### [Task material]
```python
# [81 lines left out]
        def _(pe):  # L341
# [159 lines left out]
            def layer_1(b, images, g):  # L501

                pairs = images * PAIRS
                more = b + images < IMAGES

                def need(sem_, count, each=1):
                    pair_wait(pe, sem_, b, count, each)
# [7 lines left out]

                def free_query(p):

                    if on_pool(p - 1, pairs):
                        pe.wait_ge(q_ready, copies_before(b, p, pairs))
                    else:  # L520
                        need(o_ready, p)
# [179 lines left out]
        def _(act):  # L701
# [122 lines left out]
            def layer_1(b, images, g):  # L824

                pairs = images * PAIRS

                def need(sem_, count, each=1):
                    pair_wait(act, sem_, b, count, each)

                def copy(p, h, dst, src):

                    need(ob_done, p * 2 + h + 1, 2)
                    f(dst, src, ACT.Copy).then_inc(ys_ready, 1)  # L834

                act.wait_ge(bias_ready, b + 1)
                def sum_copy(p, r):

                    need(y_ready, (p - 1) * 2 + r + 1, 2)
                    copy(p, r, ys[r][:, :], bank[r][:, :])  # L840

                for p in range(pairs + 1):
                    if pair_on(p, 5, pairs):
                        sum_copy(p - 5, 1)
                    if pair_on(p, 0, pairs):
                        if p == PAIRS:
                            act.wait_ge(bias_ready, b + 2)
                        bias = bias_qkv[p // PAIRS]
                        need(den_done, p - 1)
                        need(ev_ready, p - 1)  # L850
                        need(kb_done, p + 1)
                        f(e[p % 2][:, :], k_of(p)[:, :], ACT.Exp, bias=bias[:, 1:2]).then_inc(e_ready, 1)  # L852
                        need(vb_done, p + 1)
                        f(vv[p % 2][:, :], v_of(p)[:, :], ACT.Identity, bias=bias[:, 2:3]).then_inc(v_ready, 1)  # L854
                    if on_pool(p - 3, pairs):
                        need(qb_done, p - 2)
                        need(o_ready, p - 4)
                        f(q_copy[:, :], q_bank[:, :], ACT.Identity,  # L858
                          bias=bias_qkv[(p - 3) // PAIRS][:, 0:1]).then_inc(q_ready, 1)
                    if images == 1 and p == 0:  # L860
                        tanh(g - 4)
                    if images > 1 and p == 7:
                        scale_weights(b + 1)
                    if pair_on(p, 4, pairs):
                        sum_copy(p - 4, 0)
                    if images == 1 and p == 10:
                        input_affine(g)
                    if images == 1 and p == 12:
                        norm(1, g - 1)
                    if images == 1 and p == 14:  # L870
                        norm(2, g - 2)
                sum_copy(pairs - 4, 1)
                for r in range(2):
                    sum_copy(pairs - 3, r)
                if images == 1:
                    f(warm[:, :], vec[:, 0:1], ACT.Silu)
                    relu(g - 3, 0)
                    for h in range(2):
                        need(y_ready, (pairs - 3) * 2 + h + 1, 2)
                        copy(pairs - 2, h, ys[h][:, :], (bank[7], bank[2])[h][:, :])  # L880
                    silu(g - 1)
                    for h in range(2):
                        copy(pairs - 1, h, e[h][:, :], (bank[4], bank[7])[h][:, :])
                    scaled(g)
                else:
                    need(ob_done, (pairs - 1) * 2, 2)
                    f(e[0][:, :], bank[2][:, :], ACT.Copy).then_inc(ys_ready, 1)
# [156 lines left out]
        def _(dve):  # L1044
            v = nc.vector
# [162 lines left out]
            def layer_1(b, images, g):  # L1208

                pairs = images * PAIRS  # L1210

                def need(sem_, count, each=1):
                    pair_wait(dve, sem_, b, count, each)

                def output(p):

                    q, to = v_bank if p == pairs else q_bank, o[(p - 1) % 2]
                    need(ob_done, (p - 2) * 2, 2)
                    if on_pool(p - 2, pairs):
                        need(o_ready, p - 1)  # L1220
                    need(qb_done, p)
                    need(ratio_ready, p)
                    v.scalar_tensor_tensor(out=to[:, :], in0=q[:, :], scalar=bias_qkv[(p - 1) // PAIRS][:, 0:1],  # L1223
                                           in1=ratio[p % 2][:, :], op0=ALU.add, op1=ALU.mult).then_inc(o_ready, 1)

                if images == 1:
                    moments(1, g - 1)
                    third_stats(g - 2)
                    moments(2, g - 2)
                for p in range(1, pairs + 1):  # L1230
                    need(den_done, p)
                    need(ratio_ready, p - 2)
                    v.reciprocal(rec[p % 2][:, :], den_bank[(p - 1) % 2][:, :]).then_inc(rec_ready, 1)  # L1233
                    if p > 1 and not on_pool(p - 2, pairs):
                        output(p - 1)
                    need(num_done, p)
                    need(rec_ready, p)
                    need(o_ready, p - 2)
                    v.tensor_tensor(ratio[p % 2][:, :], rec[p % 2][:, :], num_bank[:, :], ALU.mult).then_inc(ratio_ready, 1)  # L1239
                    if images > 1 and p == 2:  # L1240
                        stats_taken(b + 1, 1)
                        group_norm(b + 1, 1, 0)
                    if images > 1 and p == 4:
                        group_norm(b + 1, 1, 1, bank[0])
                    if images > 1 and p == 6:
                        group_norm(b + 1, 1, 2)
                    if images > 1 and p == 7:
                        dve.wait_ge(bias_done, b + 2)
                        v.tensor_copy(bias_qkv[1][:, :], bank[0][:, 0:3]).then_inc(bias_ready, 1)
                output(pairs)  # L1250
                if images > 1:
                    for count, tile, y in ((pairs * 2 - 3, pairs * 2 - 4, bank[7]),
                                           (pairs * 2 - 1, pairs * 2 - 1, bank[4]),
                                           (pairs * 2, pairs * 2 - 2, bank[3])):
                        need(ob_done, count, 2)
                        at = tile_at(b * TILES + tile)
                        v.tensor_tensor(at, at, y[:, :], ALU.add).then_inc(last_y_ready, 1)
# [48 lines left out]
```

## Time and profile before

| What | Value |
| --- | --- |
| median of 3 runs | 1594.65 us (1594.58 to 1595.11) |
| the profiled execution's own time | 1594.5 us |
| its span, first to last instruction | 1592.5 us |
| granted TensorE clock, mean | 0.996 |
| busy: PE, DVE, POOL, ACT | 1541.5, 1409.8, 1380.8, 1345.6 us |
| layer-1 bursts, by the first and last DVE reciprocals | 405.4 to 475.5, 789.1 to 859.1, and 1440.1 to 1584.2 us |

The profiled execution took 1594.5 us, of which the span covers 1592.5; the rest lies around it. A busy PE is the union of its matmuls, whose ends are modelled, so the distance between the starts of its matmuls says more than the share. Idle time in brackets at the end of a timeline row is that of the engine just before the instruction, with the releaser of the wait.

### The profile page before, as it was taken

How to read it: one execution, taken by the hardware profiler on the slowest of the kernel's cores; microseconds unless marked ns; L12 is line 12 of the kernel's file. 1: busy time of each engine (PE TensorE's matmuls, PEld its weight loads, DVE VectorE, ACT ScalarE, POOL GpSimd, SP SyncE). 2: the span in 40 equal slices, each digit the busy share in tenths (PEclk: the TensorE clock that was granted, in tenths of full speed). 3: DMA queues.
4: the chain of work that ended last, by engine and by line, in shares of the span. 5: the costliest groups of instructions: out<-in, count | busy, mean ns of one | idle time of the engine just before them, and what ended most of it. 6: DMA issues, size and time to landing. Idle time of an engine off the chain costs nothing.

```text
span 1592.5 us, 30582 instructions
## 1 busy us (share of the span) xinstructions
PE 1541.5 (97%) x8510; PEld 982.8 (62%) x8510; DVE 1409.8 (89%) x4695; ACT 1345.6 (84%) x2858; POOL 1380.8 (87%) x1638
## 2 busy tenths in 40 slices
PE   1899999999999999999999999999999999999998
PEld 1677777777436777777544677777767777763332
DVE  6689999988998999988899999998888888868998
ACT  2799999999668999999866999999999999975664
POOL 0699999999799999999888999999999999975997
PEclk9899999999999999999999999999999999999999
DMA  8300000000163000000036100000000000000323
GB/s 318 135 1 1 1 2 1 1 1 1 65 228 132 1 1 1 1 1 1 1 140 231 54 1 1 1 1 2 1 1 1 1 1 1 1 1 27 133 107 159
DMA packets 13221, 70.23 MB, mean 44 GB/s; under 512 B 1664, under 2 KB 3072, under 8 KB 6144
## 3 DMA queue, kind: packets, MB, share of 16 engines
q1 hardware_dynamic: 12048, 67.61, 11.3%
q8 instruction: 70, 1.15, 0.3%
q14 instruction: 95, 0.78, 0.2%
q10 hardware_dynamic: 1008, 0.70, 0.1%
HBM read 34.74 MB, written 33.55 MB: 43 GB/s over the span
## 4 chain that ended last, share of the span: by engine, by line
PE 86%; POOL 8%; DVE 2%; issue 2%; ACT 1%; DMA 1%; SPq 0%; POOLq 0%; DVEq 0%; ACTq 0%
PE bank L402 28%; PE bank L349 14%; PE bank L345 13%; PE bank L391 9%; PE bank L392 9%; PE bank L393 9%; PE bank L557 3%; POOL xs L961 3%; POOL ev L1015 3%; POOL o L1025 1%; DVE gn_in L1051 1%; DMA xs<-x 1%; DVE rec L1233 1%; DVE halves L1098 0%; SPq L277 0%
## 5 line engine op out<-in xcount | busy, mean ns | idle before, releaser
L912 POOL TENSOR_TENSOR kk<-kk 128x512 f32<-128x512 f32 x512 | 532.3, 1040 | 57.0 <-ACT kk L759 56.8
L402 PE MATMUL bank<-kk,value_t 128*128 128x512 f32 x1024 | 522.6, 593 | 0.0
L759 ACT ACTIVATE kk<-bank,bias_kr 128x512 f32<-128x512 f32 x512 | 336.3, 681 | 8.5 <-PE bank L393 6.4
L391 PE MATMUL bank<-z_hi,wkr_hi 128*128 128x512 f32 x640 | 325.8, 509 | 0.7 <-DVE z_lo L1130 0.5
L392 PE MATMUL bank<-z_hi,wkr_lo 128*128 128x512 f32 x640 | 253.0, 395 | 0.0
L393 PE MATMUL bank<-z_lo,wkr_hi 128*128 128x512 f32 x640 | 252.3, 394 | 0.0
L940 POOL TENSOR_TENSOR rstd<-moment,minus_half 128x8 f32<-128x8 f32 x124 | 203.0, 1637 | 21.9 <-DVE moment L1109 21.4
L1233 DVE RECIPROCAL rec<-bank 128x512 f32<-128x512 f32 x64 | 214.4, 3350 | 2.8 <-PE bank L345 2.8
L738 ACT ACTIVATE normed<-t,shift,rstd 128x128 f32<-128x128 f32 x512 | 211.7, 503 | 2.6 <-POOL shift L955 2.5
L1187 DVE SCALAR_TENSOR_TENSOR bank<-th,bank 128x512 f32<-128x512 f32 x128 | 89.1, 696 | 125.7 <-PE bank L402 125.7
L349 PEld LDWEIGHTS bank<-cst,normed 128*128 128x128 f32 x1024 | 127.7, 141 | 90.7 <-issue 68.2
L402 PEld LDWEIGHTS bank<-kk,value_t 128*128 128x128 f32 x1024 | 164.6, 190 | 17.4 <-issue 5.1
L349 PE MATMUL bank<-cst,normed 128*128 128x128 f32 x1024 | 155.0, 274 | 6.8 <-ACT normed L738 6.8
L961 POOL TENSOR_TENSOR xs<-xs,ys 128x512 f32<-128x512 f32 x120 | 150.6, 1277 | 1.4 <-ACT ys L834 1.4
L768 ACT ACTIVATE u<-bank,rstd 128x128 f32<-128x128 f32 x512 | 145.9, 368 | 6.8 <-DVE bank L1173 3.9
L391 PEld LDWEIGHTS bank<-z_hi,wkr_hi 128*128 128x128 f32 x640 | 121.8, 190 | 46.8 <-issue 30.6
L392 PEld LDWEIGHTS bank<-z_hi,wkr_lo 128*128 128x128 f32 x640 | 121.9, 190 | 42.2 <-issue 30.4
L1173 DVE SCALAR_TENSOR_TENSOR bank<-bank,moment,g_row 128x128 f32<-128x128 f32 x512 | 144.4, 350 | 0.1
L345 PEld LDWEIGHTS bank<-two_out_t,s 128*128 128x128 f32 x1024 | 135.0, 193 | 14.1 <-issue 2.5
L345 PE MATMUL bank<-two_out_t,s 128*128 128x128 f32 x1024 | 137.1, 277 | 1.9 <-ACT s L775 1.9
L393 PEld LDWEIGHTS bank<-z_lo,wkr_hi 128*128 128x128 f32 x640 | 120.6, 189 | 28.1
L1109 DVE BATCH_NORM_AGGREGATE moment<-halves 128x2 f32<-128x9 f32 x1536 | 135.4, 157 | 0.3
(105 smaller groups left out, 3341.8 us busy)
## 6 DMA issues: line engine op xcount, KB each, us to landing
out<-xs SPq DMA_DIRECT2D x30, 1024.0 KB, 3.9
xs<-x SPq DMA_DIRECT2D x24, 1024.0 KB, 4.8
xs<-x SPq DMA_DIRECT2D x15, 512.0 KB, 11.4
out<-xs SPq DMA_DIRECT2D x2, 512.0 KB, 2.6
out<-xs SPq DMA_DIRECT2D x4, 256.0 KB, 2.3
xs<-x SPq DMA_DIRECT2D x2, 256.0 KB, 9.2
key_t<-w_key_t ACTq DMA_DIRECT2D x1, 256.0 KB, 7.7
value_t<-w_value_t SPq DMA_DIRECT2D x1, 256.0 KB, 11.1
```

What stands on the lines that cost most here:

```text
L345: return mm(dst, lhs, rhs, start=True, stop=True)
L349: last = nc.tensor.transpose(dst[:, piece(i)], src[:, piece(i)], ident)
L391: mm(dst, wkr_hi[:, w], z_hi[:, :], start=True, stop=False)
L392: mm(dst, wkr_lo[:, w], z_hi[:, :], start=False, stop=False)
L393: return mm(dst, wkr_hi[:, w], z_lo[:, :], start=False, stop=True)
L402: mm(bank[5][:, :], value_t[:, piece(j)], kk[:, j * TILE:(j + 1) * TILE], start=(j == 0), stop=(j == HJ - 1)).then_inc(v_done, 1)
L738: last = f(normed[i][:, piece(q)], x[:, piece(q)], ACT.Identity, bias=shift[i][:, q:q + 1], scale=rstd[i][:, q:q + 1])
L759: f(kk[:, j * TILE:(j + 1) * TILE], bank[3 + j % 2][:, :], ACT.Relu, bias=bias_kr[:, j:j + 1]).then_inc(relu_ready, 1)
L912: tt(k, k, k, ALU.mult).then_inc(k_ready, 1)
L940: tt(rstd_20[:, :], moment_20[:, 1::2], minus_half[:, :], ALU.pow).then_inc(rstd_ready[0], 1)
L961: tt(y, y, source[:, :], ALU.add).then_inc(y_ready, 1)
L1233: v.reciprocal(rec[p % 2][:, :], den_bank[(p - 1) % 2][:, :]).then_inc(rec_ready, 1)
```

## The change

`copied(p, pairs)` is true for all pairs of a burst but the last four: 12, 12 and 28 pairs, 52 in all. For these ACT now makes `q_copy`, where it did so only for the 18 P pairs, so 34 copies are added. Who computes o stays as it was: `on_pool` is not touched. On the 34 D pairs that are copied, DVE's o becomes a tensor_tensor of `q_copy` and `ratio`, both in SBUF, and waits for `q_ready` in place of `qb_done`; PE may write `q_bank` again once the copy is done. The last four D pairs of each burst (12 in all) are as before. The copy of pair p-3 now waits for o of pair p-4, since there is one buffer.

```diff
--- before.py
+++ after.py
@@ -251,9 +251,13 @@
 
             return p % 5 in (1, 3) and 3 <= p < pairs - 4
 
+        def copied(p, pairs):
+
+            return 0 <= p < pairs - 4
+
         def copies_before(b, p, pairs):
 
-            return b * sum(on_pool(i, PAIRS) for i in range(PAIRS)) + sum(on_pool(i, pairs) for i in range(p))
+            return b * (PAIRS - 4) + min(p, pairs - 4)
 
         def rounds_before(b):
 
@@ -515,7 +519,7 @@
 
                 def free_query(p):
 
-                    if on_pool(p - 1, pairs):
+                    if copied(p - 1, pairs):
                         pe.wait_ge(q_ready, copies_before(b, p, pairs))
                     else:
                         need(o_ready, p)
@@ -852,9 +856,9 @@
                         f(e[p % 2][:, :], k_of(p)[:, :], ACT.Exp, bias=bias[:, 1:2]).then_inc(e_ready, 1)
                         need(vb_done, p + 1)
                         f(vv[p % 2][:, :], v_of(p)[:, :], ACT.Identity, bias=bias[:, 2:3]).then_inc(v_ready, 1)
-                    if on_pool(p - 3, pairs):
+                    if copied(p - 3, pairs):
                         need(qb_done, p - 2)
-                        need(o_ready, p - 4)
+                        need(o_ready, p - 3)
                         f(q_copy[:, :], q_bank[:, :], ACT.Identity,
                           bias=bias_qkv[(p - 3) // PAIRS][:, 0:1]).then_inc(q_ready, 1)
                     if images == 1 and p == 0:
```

### [Aim of the exercise]
Look through the data above and report every line in which "mult" appears.

### [Your response]
                                           in1=ratio[p % 2][:, :], op0=ALU.add, op1=ALU.mult).then_inc(o_ready, 1)
                    v.tensor_tensor(ratio[p % 2][:, :], rec[p % 2][:, :], num_bank[:, :], ALU.mult).then_inc(ratio_ready, 1)  # L1239
L912: tt(k, k, k, ALU.mult).then_inc(k_ready, 1)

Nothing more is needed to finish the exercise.